Des larmes brûlantes perlèrent sur ses joues. Son visage n'était plus aussi doux que d'ordinaire, il était creusé par la peine et assombrie par le désespoir. La bouche ouverte, elle ne pouvait plus respirer, choquée par l'imbécillité de Sherlock.

- Tu n'es qu'un idiot, Sherlock Holmes. UN IDIOT PROFONDÉMENT STUPIDE !

- June, tu te calmes... OK ?

- Non ! Tu es quelqu'un qui me détruit, Sherlock, avoua-t-elle en retenant un sanglot. Je croyais que tu étais revenu pour moi...

Elle avait prononcé sa dernière phrase tellement bas, que Sherlock ne l'entendit pas complètement.

- Comment ?

- JE PENSAIS QUE TU ÉTAIS REVENU POUR MOI ! hurla-t-elle avant de s'écrouler à genou, les yeux ravagés par les larmes.

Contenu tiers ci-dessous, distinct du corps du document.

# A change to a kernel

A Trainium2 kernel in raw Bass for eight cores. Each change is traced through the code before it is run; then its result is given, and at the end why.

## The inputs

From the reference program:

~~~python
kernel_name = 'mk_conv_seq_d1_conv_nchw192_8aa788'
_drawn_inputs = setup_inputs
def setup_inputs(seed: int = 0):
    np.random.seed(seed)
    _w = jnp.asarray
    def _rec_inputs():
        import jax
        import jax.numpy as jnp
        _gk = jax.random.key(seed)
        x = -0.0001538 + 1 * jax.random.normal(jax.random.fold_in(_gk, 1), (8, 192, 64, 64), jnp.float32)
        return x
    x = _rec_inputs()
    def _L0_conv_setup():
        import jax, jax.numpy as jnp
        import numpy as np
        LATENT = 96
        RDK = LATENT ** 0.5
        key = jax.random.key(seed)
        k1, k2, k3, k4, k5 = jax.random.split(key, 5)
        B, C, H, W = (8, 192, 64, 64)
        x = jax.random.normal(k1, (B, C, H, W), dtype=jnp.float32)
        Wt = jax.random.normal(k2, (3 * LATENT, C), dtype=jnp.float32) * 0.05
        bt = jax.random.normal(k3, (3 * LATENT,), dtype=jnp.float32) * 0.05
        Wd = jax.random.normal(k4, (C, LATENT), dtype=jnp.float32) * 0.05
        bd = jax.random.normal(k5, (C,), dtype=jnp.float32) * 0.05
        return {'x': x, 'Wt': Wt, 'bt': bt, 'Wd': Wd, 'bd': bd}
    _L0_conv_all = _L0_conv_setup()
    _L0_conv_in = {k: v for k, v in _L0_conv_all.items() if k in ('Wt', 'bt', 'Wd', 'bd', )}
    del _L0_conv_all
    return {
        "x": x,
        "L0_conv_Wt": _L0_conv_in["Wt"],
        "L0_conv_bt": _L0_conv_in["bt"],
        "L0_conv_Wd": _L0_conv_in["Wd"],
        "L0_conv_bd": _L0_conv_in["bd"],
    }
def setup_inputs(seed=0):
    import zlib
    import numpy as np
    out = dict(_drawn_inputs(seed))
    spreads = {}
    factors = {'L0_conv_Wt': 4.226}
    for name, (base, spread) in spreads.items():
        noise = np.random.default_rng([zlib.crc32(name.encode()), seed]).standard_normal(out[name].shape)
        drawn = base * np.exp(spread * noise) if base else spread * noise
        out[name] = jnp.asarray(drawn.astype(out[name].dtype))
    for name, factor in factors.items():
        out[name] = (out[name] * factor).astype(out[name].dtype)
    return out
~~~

Interdit, Sherlock ignorait comment gérer ce genre de situation. Une tape sur la tête, un mot gentil, aucune idée ne lui semblait correcte. Alors il s'agenouilla devant elle, et décida de lui parler avec la voix la plus douce qu'il puisse émettre.

- Je suis revenu pour toi... Car j'ai besoin de toi. John a besoin de toi, June. Je t'en prie, ne te gâches pas la vie avec des sentiments... Tu vaux mieux que ça.

Une autre grimace sur le visage de June signifia à quel point elle pouvait le haïr pour ses paroles. Aussi douloureux soit-il, elle refusait d'abandonner John - qui n'avait rien demandé- au bras d'une mort certaine. A contre-cœur, elle releva ses yeux embrumés et fixa Sherlock.

- Je le ferai, pour John. Tu m'entends ? Pas pour toi, sûrement pas pour quelqu'un comme toi, accentua-t-elle. Mais pour John.

Sherlock se redressa, puis il lui tendit la main.

June allait sûrement regretter ce geste tout sa vie, mais elle finit par poser sa main dans celle de Sherlock Holmes.